I just built another little gateway pi, on Raspbian. It is a newer Raspbian than I used for the others. And newer is better, right? But when the little fellow came up, postfix claimed it couldn’t relay through tarragon, because it couldn’t accomplish login. Sasl authentication failed, no worthy mechs.

I remember good old “no worthy mechs” from way back when, always thought it a very cool error message. But why in the heck am I getting this? I’m not doing anything fancy.

I had a vague nagging feeling from some old Fedora problems, long ago. Could it be that I have to install some kind of sasl library, even to do plain authentication? Poked around a little. Eventually did an apt install libsasl2-modules and sasl2-bin. Sure enough, they actually installed.

And afterwords postfix came up and send the mail out of the queue. I’ll be dipped in … I am surprised. This was not something I had to do before. Is this an improvement in Raspbian. Don’t package any sasl mechs, make the poor sod figure out why sasl authentication won’t work.

This is to help me remember the next time this happens.

Memory on the Gateway Pi

I now have 8 of these gateway boxes out there. This morning as I was checking backups on one of them, I observed that it took quite a long time to respond. I ran a top on it and was horrified to see that its memory use was 100% and so was its swap. Holy @#$%!@ Batman!

Most of the memory was being used by the lxpanel. And (hangs head in embarrassment) there were actually two lxpanels running – one for the console and one in the vnc window I launch at startup.

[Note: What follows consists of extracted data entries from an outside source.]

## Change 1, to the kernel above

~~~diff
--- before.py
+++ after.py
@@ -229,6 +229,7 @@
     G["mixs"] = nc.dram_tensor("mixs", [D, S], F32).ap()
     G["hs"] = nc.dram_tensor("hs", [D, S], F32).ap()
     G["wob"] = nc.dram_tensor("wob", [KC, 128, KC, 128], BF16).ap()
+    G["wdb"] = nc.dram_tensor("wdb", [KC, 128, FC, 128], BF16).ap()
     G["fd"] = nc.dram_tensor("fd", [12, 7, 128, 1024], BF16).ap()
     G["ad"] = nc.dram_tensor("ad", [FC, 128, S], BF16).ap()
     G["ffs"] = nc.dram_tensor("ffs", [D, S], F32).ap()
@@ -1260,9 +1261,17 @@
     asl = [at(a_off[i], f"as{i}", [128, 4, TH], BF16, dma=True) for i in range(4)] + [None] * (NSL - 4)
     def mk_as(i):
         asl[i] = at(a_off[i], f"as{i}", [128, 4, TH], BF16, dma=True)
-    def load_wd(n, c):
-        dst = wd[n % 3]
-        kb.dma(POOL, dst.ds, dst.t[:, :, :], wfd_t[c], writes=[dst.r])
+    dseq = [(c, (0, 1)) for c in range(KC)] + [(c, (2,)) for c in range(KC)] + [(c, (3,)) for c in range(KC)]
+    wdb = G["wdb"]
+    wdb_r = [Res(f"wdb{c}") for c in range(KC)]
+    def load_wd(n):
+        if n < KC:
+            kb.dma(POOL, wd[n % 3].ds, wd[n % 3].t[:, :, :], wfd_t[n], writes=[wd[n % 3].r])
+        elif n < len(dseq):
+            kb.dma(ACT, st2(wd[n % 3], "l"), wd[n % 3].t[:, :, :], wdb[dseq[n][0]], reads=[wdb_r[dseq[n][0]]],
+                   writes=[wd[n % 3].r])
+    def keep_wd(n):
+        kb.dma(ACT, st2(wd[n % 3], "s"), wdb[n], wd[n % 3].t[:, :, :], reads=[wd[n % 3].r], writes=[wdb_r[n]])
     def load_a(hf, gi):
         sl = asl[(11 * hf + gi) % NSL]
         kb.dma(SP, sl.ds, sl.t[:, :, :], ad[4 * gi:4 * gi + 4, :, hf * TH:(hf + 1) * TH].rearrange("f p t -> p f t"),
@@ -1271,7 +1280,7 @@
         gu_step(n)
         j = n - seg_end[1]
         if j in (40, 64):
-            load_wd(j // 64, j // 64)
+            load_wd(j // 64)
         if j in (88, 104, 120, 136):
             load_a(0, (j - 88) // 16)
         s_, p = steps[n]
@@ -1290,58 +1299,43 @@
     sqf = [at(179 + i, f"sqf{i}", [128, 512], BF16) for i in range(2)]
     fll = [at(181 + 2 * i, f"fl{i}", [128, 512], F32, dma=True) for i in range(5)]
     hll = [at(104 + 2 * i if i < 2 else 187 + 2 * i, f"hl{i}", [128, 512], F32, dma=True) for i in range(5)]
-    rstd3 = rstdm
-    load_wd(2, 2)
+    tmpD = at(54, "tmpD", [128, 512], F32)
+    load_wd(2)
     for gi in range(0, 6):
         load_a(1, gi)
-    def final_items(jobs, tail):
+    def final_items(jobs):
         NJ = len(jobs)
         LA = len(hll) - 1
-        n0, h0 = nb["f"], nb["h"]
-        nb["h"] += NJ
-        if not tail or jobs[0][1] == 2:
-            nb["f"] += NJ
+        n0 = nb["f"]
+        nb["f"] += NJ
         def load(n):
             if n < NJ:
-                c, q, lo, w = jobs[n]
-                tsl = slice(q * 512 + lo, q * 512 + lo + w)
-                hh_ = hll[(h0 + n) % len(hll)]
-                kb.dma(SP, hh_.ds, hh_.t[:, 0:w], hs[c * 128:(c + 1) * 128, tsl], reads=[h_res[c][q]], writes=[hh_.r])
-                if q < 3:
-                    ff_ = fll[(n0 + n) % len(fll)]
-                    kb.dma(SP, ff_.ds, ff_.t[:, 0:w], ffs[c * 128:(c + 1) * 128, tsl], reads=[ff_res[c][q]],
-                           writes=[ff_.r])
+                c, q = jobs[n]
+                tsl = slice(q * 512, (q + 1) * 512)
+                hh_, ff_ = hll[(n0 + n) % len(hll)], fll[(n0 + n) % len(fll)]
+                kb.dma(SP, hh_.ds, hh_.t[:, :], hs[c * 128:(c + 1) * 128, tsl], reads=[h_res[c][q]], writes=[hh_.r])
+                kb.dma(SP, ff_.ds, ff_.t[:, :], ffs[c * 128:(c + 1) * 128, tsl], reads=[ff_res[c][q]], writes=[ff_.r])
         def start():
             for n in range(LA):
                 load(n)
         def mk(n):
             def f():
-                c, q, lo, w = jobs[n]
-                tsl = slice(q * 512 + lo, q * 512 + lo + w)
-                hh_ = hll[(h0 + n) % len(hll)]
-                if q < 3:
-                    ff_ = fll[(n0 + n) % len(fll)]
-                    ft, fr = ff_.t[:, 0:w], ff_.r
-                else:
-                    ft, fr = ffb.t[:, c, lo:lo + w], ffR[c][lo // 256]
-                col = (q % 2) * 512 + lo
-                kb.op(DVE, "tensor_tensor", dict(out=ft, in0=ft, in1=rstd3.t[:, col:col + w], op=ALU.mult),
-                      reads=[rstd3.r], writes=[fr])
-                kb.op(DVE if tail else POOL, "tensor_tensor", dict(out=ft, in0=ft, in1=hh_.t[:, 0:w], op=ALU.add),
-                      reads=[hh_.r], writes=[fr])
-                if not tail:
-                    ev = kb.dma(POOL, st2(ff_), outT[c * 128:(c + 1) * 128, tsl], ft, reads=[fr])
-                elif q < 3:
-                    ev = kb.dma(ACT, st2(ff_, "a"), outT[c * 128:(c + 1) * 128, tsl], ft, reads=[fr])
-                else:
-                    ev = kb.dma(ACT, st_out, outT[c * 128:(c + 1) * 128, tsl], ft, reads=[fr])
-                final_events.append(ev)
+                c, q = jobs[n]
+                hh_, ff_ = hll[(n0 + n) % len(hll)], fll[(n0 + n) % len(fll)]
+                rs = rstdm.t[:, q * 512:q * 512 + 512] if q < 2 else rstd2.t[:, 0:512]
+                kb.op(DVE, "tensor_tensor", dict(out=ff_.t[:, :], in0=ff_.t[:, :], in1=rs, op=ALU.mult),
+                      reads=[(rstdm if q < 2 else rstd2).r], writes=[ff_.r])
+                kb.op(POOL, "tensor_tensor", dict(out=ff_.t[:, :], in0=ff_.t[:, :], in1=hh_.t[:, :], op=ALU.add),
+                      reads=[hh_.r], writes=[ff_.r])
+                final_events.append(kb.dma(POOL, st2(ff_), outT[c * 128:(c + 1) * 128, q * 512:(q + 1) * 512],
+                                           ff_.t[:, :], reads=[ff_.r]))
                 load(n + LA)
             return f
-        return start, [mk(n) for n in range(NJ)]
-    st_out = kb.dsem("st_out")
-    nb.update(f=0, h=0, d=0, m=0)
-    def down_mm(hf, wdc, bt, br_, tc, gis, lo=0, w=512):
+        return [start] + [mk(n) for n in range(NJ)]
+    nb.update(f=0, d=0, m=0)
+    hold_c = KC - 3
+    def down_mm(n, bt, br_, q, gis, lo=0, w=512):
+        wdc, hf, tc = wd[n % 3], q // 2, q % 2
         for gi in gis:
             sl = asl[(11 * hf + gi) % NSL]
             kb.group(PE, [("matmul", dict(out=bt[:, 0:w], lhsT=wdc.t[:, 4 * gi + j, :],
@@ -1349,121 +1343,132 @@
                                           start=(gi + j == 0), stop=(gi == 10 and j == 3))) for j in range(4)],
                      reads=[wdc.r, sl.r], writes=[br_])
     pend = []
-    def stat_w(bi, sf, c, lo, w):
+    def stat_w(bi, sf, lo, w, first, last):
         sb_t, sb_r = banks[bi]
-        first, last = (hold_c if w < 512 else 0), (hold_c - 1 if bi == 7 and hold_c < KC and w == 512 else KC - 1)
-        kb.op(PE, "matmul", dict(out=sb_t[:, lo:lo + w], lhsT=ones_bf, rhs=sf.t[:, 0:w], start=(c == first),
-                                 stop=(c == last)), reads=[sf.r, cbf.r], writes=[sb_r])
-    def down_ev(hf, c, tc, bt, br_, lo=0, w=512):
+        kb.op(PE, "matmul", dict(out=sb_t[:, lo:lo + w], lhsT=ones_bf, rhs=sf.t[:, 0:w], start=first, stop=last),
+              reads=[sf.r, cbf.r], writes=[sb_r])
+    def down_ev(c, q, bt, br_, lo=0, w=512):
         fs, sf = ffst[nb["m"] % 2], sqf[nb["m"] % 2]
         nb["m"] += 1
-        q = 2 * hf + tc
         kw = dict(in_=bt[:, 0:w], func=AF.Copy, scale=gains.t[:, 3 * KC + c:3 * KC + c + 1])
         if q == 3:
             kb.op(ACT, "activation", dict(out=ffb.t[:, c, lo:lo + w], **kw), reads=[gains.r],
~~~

It seems the lxpanels leak. I don’t know how badly, but it doesn’t matter. These boxes are meant to run forever so even a tiny leak is eventually fatal.

Well this was simple. I will seldom, if ever, need to get into a graphical environment remotely, and if I do I can always start vnc from the command line. So I took out the startvnc from the startup script. And I have even LESS need for a graphical console since there is not even a monitor on these things. So I set the default systemd target to multi-user.target.

Did this on all the gateways that are running on pi-zeros. Those few running on bigger ubuntu boxes I didn’t really have the problem anyway.

After rebooting them they come up with no lxpanels. I’ll watch the memory use, but I think this will fix the problem.